Why the special RCU variants?
Answer: The RCU variants of these APIs provide type checking, ensuring that the values being exchanged match those referenced by the pointer. In addition, these variants open the door to later validation features similar to the Linux kernel's lockdep-RCU.
Quick Quiz 3: But suppose that Thread B is migrated to CPU 1 just as it is registering a callback. Can't that result in failures due to a thread running on CPU 1 accessing CPU 0's data structures?
Answer: Although it can result in momentary performance loss, it will not result in failure. The callback-invocation threads are set up to handle concurrent registry of callbacks from any and all CPUs. Associating a callback-invocation thread with each CPU is thus merely a performance optimization.
Quick Quiz 4:
Suppose that there is a callback-invocation thread for each CPU,
and suppose that one of the threads invoking call_rcu()
is affinitied to a particular CPU.
Can interactions between that thread and its RCU callbacks be free
of synchronization operations, relying instead on the fact that
the callbacks will be running on the same CPU as the thread that
registered them?
Answer: No, for several reasons:
- Unless the callback-invocation thread is also affinitied to that same CPU, it might well be running on some other CPU.

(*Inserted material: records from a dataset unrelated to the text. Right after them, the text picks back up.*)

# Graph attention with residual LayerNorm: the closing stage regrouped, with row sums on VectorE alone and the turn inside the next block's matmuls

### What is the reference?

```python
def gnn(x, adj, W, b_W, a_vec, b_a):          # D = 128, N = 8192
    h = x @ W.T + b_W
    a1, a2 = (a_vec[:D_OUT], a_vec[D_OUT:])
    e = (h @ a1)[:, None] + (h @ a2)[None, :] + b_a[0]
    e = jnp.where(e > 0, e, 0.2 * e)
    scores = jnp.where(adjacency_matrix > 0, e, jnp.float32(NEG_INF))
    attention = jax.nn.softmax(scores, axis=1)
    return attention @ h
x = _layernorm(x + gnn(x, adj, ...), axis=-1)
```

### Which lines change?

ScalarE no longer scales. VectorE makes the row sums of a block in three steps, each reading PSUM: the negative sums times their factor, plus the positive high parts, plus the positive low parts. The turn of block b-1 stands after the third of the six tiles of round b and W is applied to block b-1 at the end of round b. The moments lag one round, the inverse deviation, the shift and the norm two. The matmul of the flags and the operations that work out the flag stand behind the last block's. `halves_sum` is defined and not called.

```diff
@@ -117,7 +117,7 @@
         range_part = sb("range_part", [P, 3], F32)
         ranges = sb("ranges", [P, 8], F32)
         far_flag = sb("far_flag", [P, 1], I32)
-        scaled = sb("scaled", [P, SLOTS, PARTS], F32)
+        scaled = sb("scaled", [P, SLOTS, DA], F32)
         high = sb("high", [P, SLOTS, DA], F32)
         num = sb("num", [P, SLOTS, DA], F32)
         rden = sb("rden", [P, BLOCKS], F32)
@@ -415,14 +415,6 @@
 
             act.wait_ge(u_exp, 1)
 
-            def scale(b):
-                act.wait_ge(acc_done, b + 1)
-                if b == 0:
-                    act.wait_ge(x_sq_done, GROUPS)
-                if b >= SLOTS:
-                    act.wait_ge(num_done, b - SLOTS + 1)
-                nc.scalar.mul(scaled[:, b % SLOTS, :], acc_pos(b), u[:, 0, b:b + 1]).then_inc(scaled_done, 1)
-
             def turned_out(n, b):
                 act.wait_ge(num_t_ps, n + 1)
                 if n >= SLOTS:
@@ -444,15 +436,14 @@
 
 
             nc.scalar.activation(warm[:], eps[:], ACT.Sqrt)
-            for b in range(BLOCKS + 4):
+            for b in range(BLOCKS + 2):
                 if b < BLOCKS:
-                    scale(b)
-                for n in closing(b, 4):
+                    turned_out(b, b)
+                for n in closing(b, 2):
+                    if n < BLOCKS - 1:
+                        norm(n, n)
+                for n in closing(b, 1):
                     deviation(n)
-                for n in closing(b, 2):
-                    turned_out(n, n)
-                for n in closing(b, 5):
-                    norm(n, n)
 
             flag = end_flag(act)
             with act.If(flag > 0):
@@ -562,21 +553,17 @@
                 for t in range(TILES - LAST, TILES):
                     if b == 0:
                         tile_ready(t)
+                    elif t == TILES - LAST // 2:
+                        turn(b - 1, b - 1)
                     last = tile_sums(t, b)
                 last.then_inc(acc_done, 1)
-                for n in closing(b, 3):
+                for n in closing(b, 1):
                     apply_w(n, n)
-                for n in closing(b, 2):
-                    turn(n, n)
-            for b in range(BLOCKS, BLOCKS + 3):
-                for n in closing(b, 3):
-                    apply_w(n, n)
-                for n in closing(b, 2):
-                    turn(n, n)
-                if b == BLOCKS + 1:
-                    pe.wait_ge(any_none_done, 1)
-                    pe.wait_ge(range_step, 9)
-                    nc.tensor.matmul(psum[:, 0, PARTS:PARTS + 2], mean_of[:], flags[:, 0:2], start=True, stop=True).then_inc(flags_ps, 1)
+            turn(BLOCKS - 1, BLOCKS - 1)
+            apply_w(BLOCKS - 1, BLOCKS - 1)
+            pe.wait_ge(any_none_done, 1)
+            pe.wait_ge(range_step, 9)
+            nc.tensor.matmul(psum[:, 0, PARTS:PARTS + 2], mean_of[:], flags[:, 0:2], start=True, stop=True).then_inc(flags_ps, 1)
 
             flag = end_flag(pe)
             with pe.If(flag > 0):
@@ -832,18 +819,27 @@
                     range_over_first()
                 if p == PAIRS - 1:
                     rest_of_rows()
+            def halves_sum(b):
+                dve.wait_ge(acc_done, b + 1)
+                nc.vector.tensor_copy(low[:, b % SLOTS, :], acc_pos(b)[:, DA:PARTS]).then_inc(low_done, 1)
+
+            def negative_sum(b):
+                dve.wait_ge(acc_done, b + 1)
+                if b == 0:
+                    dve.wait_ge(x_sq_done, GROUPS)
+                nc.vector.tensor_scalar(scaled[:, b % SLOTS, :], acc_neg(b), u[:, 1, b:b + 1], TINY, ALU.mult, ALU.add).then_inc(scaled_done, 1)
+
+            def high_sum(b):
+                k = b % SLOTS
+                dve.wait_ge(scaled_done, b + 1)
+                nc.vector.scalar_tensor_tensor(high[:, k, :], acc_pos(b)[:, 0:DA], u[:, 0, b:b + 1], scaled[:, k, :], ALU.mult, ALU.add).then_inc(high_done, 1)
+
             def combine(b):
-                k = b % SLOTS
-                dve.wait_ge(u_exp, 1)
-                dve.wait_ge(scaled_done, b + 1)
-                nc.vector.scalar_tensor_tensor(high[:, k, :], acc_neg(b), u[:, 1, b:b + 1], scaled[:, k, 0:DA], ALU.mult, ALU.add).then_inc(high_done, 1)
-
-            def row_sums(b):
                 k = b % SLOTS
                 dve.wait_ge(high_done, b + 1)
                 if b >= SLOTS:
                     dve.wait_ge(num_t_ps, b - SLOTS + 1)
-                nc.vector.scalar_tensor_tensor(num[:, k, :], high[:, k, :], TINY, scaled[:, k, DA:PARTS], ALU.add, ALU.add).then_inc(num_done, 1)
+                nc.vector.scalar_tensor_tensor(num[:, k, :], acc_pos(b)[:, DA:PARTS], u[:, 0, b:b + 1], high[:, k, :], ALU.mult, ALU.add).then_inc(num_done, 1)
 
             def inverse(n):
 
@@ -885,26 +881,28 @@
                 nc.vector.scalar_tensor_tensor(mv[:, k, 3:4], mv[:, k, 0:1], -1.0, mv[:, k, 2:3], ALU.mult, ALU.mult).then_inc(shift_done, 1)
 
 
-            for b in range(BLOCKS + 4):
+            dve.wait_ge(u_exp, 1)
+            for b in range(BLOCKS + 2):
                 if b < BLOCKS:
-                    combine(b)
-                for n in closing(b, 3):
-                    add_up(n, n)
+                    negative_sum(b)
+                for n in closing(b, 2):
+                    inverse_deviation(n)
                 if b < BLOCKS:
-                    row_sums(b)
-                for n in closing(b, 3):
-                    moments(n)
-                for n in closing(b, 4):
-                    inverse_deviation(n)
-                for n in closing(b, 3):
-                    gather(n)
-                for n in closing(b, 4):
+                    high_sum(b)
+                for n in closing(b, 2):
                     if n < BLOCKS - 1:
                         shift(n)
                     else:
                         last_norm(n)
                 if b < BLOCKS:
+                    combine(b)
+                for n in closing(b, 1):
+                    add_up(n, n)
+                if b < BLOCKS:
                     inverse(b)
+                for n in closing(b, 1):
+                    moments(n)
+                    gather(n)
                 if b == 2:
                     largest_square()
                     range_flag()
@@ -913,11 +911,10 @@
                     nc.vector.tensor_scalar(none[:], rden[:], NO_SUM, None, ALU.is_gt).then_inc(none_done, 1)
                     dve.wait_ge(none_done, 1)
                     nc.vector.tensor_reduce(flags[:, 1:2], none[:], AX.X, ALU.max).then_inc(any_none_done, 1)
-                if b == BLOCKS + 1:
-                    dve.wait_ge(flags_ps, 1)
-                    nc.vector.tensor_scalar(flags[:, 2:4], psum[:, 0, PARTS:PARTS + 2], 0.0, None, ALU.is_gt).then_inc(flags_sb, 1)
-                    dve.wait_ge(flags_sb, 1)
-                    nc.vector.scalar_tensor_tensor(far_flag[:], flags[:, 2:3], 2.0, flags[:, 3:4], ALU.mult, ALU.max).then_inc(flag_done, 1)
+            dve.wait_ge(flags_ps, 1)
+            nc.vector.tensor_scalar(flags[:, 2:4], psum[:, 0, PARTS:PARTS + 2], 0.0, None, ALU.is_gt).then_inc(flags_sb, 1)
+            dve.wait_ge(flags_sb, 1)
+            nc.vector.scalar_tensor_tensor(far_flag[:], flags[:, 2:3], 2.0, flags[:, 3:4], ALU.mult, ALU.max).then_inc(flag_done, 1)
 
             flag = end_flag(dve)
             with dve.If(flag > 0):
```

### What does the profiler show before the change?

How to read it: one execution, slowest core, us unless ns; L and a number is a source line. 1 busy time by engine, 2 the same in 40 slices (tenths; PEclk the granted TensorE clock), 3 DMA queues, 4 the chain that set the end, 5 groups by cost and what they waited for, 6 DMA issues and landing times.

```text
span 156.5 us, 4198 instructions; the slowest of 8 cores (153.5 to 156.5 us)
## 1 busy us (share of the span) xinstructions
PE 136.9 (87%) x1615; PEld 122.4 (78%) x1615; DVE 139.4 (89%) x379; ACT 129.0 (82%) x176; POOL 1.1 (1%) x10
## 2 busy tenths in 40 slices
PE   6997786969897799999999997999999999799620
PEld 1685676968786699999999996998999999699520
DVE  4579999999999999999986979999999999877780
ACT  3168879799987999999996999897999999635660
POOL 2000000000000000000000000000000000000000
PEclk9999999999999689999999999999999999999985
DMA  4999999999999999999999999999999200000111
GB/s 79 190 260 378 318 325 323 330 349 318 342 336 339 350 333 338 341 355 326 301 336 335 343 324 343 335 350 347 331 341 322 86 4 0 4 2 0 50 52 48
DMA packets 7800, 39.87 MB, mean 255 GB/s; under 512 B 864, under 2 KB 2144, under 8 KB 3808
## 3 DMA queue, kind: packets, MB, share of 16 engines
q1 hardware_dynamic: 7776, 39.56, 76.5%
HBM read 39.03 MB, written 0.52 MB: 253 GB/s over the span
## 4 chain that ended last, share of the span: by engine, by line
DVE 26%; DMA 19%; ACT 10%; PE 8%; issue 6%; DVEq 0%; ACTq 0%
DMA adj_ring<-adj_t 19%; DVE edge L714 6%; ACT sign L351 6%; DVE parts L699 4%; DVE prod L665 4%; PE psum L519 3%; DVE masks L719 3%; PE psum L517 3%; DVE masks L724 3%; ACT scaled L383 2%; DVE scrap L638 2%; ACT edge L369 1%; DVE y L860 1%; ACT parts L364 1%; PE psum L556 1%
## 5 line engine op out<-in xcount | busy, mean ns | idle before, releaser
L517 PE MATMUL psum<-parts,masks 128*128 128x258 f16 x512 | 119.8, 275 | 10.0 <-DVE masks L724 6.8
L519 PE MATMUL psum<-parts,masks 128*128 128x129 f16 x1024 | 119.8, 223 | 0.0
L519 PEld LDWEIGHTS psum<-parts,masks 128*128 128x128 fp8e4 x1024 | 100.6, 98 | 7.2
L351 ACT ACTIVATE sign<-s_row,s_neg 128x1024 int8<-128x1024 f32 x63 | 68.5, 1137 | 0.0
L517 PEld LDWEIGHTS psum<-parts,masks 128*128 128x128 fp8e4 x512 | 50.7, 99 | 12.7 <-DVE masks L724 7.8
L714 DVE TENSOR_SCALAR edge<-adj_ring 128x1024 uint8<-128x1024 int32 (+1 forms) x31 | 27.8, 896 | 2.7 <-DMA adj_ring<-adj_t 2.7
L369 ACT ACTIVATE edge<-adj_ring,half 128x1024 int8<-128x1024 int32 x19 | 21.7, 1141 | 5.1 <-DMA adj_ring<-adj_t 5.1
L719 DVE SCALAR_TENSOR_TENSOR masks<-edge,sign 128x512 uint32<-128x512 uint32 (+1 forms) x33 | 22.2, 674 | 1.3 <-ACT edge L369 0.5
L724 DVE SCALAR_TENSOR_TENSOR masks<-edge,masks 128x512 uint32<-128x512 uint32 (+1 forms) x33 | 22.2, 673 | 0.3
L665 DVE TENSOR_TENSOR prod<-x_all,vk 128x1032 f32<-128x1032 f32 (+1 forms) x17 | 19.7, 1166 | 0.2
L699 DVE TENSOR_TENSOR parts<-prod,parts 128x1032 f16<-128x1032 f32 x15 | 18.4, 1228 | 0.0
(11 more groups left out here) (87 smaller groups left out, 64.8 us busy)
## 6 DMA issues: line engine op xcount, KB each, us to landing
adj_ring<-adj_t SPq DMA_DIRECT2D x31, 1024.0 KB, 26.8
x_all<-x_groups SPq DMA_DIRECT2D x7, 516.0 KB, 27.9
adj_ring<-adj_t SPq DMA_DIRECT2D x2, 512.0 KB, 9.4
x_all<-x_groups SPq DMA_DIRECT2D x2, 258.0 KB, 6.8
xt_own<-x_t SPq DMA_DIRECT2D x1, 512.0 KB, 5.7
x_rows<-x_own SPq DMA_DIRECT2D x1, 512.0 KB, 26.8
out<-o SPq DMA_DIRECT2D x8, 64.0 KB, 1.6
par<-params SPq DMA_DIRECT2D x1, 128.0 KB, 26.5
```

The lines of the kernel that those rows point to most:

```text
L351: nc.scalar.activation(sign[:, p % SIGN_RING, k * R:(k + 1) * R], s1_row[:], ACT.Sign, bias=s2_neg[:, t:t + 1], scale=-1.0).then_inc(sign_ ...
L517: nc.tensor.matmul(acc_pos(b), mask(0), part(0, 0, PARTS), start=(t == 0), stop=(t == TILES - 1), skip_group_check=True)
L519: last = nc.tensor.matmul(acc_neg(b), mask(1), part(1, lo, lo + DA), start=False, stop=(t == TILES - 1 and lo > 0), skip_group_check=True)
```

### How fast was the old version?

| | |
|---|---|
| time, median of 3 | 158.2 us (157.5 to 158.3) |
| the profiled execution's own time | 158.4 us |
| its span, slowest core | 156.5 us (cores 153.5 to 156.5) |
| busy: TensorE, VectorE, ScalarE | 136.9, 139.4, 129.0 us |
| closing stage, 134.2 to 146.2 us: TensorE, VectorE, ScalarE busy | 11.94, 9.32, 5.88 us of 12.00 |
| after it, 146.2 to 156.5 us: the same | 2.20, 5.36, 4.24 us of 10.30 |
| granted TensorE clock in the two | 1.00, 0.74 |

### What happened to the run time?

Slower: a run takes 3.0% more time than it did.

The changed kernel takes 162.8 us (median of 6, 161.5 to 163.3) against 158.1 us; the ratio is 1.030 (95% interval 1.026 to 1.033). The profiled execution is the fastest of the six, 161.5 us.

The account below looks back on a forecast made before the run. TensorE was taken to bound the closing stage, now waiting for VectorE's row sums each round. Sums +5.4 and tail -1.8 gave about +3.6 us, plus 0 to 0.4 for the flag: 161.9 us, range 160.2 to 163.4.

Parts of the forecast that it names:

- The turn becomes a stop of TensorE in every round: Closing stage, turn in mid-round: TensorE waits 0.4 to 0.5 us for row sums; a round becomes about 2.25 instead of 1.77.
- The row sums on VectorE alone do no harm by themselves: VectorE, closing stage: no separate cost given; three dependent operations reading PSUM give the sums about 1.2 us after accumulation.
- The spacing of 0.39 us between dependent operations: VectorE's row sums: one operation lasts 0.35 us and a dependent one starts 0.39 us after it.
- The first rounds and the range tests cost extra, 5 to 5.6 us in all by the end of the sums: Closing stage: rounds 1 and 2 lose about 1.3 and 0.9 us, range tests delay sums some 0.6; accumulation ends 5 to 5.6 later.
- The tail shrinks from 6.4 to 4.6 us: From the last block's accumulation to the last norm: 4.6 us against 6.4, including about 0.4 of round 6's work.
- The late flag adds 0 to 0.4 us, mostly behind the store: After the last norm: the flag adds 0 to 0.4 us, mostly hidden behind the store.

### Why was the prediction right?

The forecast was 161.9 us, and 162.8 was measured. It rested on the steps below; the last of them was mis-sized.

- In some situations, for example, if the CPU that the threads are affinitied to is taken offline, the scheduler might choose to run the thread somewhere else.
- Even if the thread and its callback-invocation thread really do execute on the same CPU, preemption can cause execution to be interleaved.
In short, any interactions between a given thread and its callback-invocation thread must be properly synchronized.
Quick Quiz 5: Now that Thread D has its own callback-invocation thread, can interactions between those two threads be omitted?
Answer: No, and for the same reasons as noted earlier:
- Unless both threads are affinitied to the same CPU, they might well be running on different CPUs.
- In some situations, for example, if the CPU that the threads are affinitied to is taken offline, the scheduler might choose to run the thread somewhere else.
- Even if the thread and its callback-invocation thread really do execute on the same CPU, preemption can cause execution to be interleaved.
In short, any interactions between a given thread and its callback-invocation thread must be properly synchronized—regardless of how those two threads are related and where they run.
Quick Quiz 6:
Is there any situation where a URCU_CALL_RCU_RT
callback-invocation thread can be more energy-efficient than a
normal callback-invocation thread, where a normal callback-invocation
thread is created with 0
rather than
URCU_CALL_RCU_RT
?
Answer:
No, or at least not by much.
Even if a normal callback-invocation thread's application threads collectively
register a callback every (say) millisecond, the fact that the
callback-invocation thread blocks for ten milliseconds after being awakened
means that it will throttle the number of wakeups it receives to roughly
that of a URCU_CALL_RCU_RT
callback-invocation thread.
This policy might need modification in the future should applications start exhibiting extremely high callback-registration rates.